BEGIN Data extract

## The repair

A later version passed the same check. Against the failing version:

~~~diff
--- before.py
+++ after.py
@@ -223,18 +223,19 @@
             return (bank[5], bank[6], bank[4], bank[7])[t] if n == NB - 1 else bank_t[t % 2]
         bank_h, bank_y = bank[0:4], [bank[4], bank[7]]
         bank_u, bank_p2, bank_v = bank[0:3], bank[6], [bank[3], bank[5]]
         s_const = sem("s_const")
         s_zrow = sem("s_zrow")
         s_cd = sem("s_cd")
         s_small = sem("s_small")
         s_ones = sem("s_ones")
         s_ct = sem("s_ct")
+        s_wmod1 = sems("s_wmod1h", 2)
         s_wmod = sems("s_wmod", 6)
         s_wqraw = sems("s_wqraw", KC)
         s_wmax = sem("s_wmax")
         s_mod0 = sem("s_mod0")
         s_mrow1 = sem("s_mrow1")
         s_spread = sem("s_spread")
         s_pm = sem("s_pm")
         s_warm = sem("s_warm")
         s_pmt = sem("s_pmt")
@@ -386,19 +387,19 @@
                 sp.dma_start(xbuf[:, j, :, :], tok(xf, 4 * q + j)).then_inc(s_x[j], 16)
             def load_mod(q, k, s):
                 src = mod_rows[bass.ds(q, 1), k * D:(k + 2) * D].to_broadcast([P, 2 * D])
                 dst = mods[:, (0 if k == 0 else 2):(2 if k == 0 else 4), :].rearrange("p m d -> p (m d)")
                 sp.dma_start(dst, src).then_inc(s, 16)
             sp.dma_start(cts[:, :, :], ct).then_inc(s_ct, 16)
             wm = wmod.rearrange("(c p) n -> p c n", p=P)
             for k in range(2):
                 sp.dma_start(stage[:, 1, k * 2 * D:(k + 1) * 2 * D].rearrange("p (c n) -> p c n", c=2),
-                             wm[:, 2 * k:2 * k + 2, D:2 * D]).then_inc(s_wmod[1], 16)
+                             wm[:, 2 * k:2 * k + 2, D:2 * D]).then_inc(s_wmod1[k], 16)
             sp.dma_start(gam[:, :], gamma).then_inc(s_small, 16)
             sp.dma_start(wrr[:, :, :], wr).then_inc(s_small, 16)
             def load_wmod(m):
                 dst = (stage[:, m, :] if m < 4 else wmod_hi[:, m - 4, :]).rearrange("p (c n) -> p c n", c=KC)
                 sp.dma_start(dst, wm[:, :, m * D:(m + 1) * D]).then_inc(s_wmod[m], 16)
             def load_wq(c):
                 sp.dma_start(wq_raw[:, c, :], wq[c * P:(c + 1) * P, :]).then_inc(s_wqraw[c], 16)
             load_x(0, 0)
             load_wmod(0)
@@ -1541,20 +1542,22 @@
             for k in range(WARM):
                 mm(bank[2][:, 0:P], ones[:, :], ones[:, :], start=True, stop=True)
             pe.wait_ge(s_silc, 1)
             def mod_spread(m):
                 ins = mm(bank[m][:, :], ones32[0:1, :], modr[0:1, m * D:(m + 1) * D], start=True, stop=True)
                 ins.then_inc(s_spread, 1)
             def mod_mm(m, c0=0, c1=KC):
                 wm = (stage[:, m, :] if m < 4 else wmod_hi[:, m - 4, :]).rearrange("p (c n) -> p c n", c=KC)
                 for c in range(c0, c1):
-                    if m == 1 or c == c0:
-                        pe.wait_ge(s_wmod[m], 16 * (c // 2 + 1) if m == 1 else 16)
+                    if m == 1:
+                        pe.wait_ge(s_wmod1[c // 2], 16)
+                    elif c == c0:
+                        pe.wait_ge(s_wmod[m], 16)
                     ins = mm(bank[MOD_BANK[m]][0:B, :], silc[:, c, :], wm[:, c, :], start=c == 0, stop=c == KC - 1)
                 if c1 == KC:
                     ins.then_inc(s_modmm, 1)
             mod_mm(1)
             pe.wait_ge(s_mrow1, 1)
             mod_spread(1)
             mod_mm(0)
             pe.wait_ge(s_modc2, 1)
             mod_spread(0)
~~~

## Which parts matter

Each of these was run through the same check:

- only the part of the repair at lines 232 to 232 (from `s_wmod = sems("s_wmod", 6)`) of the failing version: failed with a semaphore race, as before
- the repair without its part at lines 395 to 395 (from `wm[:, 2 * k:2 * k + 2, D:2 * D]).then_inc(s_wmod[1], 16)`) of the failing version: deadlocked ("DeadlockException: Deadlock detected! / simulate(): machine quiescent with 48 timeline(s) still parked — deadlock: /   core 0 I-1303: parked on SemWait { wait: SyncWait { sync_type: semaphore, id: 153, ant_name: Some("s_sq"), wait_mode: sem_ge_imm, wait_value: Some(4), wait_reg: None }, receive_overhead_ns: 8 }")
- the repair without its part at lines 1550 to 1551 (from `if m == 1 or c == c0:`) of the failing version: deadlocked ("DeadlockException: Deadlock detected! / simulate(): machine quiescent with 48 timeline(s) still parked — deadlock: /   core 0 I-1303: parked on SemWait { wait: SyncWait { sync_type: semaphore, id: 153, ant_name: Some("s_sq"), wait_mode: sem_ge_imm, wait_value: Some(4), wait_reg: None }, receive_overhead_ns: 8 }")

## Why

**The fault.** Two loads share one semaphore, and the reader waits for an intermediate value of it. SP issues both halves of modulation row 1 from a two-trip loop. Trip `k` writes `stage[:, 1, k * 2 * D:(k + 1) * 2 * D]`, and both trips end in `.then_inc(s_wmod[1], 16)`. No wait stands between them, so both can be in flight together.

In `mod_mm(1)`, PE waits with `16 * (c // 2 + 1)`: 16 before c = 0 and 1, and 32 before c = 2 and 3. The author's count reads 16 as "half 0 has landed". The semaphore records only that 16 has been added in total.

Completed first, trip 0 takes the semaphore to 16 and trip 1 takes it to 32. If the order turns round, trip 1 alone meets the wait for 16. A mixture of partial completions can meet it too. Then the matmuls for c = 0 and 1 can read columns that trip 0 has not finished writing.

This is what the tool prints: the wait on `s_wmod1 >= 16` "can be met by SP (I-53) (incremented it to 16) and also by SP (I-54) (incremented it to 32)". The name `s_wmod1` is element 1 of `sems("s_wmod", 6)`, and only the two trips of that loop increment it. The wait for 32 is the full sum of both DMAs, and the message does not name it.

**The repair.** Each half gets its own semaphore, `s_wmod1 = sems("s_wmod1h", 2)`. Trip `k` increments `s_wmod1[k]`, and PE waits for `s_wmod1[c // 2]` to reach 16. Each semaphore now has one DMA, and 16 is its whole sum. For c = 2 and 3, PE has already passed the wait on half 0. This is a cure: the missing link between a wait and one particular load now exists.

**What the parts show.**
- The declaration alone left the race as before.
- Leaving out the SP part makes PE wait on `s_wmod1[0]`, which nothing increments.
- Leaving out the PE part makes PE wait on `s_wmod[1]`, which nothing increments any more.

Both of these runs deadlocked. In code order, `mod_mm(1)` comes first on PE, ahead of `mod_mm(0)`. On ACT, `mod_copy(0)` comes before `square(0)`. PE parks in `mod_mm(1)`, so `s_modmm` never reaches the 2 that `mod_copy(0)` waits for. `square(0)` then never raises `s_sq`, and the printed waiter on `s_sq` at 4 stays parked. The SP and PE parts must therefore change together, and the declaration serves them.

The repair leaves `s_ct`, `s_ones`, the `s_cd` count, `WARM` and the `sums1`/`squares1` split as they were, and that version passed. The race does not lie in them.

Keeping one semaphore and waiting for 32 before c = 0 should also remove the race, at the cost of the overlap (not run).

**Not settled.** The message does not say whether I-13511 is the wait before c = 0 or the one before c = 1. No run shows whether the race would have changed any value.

END Data extract

** Action item **
One line contains "This is what". Return that line and every later line through the end of the listing above, exactly, and nothing else.

** Solution to this problem **
This is what the tool prints: the wait on `s_wmod1 >= 16` "can be met by SP (I-53) (incremented it to 16) and also by SP (I-54) (incremented it to 32)". The name `s_wmod1` is element 1 of `sems("s_wmod", 6)`, and only the two trips of that loop increment it. The wait for 32 is the full sum of both DMAs, and the message does not name it.

**The repair.** Each half gets its own semaphore, `s_wmod1 = sems("s_wmod1h", 2)`. Trip `k` increments `s_wmod1[k]`, and PE waits for `s_wmod1[c // 2]` to reach 16. Each semaphore now has one DMA, and 16 is its whole sum. For c = 2 and 3, PE has already passed the wait on half 0. This is a cure: the missing link between a wait and one particular load now exists.

**What the parts show.**
- The declaration alone left the race as before.
- Leaving out the SP part makes PE wait on `s_wmod1[0]`, which nothing increments.
- Leaving out the PE part makes PE wait on `s_wmod[1]`, which nothing increments any more.

Both of these runs deadlocked. In code order, `mod_mm(1)` comes first on PE, ahead of `mod_mm(0)`. On ACT, `mod_copy(0)` comes before `square(0)`. PE parks in `mod_mm(1)`, so `s_modmm` never reaches the 2 that `mod_copy(0)` waits for. `square(0)` then never raises `s_sq`, and the printed waiter on `s_sq` at 4 stays parked. The SP and PE parts must therefore change together, and the declaration serves them.

The repair leaves `s_ct`, `s_ones`, the `s_cd` count, `WARM` and the `sums1`/`squares1` split as they were, and that version passed. The race does not lie in them.

Keeping one semaphore and waiting for 32 before c = 0 should also remove the race, at the cost of the overlap (not run).

**Not settled.** The message does not say whether I-13511 is the wait before c = 0 or the one before c = 1. No run shows whether the race would have changed any value.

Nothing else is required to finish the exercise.